Personal freedom is highly valued by many and a central element of liberal political philosophy. Although personal freedom is frequently associated with electoral democracy, developments in countries such as Hungary, Poland, Turkey and Russia, where elected populist leaders with authoritarian tendencies rule, suggest that electoral democracy may not be the envisaged unequivocal guarantor of freedom.
Instead, an independent judicial system, insulated from everyday politics, might provide a firmer foundation. We investigate empirically how electoral democracy and judicial independence relate to personal freedom, as quantified by the new Human Freedom Index.

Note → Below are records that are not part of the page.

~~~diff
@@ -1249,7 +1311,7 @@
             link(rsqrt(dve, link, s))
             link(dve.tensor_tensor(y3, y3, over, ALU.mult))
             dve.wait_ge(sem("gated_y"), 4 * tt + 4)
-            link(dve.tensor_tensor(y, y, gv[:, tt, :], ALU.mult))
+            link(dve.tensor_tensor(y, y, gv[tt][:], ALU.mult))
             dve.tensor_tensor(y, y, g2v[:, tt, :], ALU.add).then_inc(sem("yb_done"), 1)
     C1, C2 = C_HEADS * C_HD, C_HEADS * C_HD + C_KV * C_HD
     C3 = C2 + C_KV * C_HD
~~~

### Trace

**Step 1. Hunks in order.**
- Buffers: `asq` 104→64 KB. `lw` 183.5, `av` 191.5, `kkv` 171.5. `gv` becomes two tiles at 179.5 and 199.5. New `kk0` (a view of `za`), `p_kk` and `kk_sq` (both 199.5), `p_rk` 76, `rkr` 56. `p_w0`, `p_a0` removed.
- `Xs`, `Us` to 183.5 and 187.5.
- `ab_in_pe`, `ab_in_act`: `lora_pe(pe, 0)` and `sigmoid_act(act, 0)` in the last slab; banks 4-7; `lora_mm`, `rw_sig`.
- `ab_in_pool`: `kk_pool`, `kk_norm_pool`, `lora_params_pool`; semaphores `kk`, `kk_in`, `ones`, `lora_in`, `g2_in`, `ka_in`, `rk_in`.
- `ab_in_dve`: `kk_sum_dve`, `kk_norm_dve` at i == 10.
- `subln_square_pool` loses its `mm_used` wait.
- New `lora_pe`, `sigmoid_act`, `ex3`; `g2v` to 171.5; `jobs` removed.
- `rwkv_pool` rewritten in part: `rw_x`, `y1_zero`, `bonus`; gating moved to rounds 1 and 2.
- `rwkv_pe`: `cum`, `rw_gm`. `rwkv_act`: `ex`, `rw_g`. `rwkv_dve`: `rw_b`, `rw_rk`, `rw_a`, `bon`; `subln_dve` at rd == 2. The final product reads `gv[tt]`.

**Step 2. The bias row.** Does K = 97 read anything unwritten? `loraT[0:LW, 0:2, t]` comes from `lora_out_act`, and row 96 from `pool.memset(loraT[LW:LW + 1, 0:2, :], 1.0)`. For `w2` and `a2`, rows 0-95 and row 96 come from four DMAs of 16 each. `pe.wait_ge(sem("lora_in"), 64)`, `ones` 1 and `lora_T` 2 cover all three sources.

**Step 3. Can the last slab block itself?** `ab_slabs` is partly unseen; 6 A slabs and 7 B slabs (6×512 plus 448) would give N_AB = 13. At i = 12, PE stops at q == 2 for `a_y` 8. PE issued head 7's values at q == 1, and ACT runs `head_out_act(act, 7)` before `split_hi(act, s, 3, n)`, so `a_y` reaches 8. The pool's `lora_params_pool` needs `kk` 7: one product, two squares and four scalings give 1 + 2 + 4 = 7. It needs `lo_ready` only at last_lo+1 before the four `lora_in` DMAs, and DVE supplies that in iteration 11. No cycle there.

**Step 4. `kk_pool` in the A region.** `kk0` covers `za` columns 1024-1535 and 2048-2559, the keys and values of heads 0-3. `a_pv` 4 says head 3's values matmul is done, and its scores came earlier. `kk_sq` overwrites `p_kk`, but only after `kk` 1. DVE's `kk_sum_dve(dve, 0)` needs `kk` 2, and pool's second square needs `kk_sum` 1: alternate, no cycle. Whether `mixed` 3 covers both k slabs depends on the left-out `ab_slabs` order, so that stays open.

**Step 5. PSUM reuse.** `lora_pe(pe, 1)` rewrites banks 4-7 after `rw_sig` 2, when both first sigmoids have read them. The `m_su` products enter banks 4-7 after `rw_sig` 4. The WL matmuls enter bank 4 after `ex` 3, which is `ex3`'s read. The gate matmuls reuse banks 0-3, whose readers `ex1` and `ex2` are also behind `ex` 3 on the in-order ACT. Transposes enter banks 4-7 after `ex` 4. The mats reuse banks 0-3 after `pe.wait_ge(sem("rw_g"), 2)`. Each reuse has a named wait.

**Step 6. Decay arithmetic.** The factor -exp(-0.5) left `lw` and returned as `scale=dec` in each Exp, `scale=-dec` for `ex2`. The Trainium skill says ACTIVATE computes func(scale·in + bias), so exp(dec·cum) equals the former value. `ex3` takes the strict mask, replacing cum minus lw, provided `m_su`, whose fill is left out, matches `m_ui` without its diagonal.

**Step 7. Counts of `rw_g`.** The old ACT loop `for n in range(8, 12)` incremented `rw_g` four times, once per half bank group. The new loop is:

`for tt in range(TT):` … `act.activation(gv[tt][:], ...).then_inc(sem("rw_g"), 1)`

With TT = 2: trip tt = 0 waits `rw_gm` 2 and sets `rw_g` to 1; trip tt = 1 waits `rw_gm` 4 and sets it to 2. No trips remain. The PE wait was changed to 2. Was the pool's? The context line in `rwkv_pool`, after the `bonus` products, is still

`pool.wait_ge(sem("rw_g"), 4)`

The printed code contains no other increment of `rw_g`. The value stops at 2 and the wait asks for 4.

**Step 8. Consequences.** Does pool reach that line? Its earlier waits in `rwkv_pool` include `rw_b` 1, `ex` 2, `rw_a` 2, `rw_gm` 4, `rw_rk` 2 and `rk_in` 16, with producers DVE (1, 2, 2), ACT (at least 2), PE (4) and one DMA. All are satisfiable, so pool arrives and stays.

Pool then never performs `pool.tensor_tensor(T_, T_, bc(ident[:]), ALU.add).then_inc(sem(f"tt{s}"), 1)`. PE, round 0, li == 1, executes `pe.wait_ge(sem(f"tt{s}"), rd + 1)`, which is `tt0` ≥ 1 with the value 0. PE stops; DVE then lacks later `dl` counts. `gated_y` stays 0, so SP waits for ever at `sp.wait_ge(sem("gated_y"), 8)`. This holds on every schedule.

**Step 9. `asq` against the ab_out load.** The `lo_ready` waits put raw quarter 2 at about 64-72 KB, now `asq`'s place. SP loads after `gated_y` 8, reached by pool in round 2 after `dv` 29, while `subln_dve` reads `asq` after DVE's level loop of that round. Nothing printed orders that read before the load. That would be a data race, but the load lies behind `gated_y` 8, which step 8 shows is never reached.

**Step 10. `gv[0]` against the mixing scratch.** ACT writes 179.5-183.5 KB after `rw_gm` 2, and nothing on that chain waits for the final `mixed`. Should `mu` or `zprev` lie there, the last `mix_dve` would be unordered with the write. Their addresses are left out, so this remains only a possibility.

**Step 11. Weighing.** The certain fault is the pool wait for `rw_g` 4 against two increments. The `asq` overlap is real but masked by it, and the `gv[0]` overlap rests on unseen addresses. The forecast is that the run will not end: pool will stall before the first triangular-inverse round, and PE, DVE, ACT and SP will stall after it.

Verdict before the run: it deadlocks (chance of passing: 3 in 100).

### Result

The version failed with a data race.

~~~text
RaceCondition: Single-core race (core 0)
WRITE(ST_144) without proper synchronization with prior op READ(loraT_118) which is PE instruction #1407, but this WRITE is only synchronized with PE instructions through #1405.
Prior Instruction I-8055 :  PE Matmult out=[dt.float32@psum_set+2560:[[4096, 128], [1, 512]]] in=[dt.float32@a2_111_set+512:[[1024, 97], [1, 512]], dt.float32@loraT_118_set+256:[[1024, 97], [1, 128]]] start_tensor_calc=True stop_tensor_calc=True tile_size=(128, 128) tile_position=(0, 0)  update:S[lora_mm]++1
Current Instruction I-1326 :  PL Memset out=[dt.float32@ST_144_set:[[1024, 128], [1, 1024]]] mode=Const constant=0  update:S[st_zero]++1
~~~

Our findings reveal that while judicial independence is positively and robustly related to personal freedom in all its forms, electoral democracy displays a robust relationship with two out of seven types of personal freedom only (freedom of association, assembly and civil society as well as freedom of expression and information). These are types of freedom associated with democracy itself, but democracy seems unable to protect freedom in other dimensions.

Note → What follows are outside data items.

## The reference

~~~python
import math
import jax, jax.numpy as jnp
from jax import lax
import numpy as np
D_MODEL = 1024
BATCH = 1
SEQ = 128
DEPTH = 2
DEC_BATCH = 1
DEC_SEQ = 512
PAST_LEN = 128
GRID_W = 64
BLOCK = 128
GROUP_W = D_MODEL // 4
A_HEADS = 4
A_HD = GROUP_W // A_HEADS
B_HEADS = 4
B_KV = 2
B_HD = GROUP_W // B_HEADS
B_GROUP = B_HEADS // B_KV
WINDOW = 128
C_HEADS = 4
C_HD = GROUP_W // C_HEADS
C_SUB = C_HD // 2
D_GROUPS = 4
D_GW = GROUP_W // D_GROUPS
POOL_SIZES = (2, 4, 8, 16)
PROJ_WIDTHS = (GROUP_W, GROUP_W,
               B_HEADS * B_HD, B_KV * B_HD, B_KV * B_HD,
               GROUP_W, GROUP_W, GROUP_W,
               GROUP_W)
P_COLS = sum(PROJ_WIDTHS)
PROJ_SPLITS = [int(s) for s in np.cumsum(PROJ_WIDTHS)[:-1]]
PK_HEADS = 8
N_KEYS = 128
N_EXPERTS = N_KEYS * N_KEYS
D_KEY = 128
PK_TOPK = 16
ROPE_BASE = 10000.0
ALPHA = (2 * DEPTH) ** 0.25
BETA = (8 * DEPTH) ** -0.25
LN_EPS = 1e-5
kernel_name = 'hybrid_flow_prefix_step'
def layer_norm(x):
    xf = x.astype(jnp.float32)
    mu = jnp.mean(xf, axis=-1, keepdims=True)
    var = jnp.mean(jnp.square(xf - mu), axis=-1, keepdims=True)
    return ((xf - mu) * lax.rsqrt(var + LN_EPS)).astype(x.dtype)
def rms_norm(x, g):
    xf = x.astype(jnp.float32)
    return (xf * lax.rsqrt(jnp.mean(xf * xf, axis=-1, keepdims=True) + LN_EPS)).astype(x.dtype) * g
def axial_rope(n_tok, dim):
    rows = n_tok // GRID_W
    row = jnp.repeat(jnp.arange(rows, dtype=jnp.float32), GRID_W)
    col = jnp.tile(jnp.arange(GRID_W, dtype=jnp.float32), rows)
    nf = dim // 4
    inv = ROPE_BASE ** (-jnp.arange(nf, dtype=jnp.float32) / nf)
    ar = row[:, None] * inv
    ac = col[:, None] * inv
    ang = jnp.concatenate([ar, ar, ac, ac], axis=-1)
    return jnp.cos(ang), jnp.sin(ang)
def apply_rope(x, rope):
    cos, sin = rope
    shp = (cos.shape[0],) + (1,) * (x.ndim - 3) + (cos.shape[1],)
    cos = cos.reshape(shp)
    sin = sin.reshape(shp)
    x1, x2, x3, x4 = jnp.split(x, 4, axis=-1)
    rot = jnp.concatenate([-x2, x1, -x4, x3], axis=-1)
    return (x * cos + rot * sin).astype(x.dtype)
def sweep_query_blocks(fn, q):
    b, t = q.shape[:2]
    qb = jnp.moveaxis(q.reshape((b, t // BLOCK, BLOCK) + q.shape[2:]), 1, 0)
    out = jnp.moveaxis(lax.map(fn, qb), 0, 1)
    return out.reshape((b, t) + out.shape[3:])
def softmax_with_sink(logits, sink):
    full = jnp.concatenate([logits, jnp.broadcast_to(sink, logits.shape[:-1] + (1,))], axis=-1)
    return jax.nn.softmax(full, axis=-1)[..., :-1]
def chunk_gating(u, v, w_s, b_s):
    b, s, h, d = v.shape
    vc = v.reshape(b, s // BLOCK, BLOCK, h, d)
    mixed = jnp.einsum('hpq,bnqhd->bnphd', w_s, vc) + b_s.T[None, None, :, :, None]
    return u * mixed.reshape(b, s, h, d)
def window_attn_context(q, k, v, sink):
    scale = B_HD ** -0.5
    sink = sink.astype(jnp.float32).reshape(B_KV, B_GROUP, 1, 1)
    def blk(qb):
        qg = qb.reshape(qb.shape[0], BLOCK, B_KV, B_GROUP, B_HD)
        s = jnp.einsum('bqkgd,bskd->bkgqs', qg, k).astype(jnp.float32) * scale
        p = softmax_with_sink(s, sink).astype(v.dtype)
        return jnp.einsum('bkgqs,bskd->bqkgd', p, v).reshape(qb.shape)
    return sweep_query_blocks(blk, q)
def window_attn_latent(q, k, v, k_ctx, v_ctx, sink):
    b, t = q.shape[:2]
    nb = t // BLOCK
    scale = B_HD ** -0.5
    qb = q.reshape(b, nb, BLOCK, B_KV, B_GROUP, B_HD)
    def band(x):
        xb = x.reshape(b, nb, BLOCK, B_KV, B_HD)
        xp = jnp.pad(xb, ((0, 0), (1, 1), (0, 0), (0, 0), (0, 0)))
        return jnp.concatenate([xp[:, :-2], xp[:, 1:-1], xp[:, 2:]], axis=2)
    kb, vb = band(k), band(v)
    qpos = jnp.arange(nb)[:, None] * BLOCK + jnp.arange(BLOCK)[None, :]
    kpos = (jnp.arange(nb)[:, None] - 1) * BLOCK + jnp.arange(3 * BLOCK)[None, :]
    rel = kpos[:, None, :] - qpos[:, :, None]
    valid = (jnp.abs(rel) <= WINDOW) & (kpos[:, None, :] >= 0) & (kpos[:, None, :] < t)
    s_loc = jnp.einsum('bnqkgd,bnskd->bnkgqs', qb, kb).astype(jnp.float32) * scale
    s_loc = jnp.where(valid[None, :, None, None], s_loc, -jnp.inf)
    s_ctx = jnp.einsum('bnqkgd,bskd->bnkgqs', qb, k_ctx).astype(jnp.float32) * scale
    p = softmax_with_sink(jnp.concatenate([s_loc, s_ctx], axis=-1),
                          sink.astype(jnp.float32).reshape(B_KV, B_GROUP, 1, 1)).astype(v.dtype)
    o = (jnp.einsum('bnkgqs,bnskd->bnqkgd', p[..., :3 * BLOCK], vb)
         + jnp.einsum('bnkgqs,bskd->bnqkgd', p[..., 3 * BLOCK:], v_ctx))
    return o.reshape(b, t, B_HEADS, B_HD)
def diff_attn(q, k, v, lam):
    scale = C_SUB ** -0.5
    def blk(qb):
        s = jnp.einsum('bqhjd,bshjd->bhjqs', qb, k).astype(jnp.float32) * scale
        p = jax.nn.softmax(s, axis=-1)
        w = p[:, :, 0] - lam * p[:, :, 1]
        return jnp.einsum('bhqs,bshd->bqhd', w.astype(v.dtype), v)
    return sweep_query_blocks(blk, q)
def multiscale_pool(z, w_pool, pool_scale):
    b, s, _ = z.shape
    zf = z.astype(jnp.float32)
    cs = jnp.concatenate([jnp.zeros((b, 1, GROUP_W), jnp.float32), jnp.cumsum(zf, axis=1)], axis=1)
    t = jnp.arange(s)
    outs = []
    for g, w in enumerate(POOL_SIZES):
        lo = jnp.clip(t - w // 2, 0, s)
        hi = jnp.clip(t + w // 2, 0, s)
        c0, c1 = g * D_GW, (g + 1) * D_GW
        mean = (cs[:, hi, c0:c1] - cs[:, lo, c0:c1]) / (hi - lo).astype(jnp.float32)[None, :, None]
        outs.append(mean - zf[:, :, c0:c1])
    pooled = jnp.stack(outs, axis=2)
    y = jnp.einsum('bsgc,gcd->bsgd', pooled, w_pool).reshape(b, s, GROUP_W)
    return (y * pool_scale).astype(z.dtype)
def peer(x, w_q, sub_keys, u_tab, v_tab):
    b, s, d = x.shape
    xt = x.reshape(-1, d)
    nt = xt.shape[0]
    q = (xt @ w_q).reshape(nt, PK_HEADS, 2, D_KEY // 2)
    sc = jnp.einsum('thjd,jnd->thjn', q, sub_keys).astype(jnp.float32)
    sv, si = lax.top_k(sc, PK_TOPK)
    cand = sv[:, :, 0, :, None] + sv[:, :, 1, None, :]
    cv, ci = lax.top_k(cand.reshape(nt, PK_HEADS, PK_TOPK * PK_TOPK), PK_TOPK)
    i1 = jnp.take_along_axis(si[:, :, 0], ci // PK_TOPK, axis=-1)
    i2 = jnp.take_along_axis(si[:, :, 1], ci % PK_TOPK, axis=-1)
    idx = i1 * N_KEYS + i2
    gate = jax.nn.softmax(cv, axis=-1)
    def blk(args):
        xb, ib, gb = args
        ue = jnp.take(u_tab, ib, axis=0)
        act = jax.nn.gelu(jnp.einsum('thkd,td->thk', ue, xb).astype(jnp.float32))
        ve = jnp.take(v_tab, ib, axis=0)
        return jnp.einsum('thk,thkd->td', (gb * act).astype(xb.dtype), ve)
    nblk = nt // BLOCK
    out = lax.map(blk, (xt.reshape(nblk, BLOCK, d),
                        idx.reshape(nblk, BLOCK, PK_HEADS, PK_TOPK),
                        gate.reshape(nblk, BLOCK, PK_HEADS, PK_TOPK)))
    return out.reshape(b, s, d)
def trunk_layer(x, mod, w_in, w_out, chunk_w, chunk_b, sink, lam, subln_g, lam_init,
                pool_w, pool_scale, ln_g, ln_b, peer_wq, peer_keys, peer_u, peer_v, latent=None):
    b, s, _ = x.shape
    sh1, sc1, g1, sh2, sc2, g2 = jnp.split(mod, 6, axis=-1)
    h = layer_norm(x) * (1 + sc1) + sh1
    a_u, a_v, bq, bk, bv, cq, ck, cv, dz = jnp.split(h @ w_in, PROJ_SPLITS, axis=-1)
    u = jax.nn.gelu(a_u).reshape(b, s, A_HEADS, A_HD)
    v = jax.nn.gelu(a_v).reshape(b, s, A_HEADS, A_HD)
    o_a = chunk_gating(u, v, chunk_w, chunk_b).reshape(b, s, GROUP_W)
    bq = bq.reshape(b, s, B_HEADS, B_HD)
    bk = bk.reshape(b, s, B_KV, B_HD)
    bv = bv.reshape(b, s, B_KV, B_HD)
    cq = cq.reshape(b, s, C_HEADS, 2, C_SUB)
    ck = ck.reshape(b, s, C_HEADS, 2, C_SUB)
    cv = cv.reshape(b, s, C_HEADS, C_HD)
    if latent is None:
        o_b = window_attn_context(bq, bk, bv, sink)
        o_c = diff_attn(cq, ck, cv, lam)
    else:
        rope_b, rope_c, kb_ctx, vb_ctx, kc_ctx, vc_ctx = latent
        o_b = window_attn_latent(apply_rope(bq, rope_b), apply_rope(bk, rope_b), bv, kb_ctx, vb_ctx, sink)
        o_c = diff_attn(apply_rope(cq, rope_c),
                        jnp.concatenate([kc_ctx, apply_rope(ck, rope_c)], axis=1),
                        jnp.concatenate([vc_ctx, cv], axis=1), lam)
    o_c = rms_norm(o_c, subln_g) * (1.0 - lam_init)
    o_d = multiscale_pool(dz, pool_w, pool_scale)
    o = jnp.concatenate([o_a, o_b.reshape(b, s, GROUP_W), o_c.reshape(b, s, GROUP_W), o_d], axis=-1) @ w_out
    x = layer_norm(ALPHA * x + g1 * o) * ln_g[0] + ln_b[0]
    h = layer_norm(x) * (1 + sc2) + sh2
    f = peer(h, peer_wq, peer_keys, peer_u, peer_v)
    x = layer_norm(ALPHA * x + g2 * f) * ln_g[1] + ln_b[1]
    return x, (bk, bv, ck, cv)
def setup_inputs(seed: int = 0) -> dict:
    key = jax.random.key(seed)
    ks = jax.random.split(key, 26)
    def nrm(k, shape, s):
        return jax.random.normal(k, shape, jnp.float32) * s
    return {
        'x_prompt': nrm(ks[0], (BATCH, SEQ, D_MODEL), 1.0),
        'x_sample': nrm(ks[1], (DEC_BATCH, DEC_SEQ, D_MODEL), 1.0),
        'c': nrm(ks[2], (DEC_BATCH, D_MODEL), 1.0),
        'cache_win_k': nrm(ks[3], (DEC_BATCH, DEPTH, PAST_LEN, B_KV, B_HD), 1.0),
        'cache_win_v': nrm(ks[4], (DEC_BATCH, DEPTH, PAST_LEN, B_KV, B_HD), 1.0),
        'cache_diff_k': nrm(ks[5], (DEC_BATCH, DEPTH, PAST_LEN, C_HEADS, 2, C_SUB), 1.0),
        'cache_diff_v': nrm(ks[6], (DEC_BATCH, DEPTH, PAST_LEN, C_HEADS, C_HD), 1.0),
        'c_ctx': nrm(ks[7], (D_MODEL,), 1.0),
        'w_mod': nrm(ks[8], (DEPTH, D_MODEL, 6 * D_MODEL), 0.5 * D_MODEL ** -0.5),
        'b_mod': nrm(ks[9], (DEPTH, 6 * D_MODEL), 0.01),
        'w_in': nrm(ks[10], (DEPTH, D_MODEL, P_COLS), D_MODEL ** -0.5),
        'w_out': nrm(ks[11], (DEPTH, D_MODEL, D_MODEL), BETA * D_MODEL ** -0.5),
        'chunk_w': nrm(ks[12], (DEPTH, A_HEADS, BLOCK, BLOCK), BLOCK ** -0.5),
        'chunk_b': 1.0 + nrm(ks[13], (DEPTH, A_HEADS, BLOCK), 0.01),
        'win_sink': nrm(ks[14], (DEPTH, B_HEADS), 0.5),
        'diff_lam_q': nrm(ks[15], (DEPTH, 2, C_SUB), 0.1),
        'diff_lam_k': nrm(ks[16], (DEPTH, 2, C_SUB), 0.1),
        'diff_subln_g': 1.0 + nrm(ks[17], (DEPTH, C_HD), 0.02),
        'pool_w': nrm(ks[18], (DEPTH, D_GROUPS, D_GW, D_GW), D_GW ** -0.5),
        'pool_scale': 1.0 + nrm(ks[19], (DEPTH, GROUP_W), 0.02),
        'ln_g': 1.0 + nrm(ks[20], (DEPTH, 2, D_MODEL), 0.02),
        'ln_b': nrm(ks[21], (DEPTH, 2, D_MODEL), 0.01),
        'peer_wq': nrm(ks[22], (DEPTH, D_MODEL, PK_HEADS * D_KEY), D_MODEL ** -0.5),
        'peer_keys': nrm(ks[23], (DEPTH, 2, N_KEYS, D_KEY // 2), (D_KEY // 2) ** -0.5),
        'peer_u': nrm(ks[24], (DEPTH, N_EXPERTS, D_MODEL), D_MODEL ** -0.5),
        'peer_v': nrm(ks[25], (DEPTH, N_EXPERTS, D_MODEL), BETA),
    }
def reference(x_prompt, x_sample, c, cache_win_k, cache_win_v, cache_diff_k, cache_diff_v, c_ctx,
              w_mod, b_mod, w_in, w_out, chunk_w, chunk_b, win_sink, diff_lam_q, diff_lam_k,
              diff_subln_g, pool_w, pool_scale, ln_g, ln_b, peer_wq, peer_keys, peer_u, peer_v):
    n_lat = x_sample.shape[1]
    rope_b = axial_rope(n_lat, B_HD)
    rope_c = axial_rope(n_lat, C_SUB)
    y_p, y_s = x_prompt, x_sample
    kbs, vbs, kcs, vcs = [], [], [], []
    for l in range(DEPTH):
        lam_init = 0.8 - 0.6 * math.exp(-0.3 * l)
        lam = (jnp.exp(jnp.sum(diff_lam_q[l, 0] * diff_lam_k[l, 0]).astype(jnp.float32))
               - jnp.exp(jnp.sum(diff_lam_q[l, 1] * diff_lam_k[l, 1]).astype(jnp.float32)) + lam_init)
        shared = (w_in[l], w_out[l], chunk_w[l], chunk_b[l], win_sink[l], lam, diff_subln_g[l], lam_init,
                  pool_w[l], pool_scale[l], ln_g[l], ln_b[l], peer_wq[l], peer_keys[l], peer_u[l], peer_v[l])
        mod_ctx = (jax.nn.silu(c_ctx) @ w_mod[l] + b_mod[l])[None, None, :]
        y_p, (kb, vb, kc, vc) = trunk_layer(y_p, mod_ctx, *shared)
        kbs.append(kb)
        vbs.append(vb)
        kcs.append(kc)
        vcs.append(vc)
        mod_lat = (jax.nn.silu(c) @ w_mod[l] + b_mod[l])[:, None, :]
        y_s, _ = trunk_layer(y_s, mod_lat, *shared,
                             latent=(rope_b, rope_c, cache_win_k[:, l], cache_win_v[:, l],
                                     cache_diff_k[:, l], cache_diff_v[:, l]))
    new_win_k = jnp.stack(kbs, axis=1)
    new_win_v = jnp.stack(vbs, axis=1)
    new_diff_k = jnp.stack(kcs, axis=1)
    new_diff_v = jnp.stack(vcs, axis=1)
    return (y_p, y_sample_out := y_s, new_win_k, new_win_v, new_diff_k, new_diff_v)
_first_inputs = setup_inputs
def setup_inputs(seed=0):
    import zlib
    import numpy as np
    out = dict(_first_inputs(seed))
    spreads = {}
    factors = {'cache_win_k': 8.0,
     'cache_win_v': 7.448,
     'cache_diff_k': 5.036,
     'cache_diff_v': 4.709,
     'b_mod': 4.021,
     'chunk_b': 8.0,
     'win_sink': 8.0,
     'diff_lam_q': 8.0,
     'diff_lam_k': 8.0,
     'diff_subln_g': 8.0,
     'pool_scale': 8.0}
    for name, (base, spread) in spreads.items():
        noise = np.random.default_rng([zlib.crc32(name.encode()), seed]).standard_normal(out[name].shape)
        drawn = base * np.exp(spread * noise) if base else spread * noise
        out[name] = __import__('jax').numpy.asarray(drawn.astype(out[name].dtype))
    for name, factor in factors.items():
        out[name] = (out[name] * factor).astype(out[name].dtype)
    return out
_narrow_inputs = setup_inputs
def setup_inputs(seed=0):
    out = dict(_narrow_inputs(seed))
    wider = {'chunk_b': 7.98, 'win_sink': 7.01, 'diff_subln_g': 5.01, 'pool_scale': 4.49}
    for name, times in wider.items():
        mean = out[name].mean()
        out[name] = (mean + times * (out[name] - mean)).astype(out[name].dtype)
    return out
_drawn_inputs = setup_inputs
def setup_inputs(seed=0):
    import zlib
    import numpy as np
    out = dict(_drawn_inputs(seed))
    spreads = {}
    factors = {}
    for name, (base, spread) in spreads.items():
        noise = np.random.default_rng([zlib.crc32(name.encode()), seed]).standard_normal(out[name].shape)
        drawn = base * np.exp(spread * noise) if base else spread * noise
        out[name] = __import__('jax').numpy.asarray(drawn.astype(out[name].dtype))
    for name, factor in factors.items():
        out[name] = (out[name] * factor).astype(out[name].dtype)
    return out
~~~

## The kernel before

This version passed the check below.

When we study interaction effects and make use of more refined indicators of the political system in place, we find that countries without elections or with only one political party benefit more from judicial independence than both democracies and multi-party systems without free elections. A number of robustness checks confirm these findings. Hence, it seems as if personal freedom has institutional correlates in the form of both democracy and judicial independence, with the latter safeguarding freedom more consistently and more strongly.